Last month we suggested there could be an outbreak of an email virus on 14 February, we were wrong, VBS/SST-A (the Kournikova worm) struck on 13 February. Initial statistics from MessageLabs indicated it was spreading twice as fast as VBS/LoveLetter did in May 2000. However, reports made to Yui Kee suggest that it hit far fewer companies in Hong Kong. This was probably related to timezone differences of the source, Philippines for VBS/LoveLetter, Netherlands for VBS/SST-A.
The creator of VBS/SST-A apparently posted an apology on the Internet and turned himself in to the police. We welcome his arrest. Although his intention might have been a joke or a demonstration of insecurity, the fact is he disrupted thousands of users around the world. We do not need another demonstration of this vulnerability; Melissa and LoveLetter have already proved the point. In this context, the comments of the Major of his town suggesting he should be rewarded with a job offer, are deplorable. Before we laugh at foreign politicians demonstrating their ignorance of technical subjects, we should remember that some of our own politicians also sometimes show their ignorance. However, the politicians who preface their remarks with how little they know of technical subjects tend to show the deepest grasp of the issues involved.
Too Many Alerts
Sometimes, anti-virus vendors are accused of crying wolf, they rush out with press releases about the latest highly destructive virus which quickly turns out to have affected almost no-one. The recent VBS/SST-B (a minor variant of VBS/SST-A, with a German message) and W32.Naked@mm (the “Naked Wife Trojan”) are examples of this. The press are quick to follow-up on such releases; massive virus outbreaks bringing businesses and countries to their knees are good copy. Users get tired of the repetitious warnings, until they fall victim to a real epidemic, such as Melissa or LoveLetter.
As an Anti-Virus distributor and consultant in Hong Kong it would be unfair for us to point an accusing finger. We try to judge each case and provide timely, accurate and balanced information on virus emergencies. We will not be naming companies in these examples, you should judge your suppliers actions yourself.
Anti-virus developers have, to some extent, a split personality. There are the techies, who analyse and deal with the new viruses – their concern is to serve the company by giving the customers the protection they paid for. Then there are the marketers – their concern is to serve the company by getting the maximum favourable publicity. When a new threat is discovered, particularly if it has the capability to spread very fast, they both want to get a warning press release out as quickly as possible.
However, in some companies, the marketers appear to have a bit too much influence. If things are quiet, they will release a warning about a months-old virus that is no longer causing problems.

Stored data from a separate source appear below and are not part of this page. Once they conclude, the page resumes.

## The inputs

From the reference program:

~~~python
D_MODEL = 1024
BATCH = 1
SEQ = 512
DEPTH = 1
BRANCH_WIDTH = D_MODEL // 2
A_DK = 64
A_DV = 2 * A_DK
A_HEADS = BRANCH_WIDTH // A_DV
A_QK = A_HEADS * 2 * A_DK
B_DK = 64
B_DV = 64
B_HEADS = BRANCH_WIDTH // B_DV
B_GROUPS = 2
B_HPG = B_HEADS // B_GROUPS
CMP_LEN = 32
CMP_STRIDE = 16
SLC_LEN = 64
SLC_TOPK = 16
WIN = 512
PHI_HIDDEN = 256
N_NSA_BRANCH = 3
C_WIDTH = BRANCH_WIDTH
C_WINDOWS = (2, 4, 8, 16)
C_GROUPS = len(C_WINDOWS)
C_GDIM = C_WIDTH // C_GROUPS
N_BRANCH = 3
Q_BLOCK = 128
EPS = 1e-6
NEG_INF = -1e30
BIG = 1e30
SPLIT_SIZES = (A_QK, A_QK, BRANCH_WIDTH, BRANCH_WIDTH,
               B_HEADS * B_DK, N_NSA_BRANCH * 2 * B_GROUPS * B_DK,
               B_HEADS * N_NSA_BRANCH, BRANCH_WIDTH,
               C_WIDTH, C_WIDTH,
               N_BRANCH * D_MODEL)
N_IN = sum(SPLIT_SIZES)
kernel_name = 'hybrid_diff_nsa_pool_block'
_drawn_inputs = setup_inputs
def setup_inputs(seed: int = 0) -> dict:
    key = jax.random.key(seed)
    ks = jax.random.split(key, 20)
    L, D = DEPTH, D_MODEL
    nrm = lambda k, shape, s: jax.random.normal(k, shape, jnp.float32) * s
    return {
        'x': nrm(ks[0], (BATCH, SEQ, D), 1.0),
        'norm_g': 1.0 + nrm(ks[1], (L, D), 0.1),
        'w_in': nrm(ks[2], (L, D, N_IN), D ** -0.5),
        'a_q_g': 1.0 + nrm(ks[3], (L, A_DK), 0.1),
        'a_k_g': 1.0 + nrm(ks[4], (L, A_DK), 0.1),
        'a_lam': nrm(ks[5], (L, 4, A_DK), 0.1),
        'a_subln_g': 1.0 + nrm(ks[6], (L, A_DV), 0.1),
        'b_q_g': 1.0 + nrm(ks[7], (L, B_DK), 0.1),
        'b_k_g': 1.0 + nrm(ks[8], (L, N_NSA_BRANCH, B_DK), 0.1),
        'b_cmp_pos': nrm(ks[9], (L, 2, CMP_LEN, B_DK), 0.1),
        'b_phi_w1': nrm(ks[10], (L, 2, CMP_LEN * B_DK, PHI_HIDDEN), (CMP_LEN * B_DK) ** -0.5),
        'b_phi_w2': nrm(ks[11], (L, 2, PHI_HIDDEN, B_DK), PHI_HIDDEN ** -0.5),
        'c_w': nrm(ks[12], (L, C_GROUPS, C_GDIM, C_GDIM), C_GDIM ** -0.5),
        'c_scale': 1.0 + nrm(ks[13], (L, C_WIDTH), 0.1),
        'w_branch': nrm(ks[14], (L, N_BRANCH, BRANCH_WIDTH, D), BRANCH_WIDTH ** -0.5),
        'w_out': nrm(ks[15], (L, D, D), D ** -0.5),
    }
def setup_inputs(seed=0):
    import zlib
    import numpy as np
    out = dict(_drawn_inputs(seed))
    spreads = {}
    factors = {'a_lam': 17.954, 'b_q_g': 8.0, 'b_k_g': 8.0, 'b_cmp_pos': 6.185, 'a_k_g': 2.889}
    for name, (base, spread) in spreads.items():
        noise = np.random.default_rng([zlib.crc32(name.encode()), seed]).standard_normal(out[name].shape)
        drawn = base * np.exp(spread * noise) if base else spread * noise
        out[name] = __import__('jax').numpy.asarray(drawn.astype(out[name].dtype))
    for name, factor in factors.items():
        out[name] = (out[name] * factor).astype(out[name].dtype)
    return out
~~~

Or they release a warning about a virus that, for technical or social reasons, it is clear will not spread very far or fast. Even worse, some have issued warnings about viruses that no one else could confirm even existed.
Some cases are less clear – at one point, reliable statistics showed that VBS/SST-A was spreading twice as fast as LoveLetter, so a major alert was justified. Only hindsight could show us it would be less successful overall. However, some companies also made a worldwide press release for VBS/SST-B, even though its German message made it unlikely to spread outside of German-speaking countries.
Good Security is Boring
System administrators and information security staff have a similar problem to anti-virus vendors when trying to get the message out to users. So much of computer security depends on users, from choosing good passwords to not indiscriminately clicking on email attachments, but the message is not exciting. There are any number of films where breaking a security system or a security system failing has been a central feature of the plot, but none which prominently feature a successful security system. The reason is obvious, successful security is boring – you take care of all the tedious details, and nothing happens, no dramatic break-ins, no chases, no explosions.
Therefore, the big security failure is often the only chance we have to get the message to users and managers. Managers are the more important target: to be effective, the security culture of an organisation has to come from the top. Use the statistics from vendor press releases and internal organisation data to present how much money good security is, or could be, saving. But avoid the hype which can undermine your case – LoveLetter was certainly a major, worldwide incident, but the figure of US$10 billion for damages is highly speculative.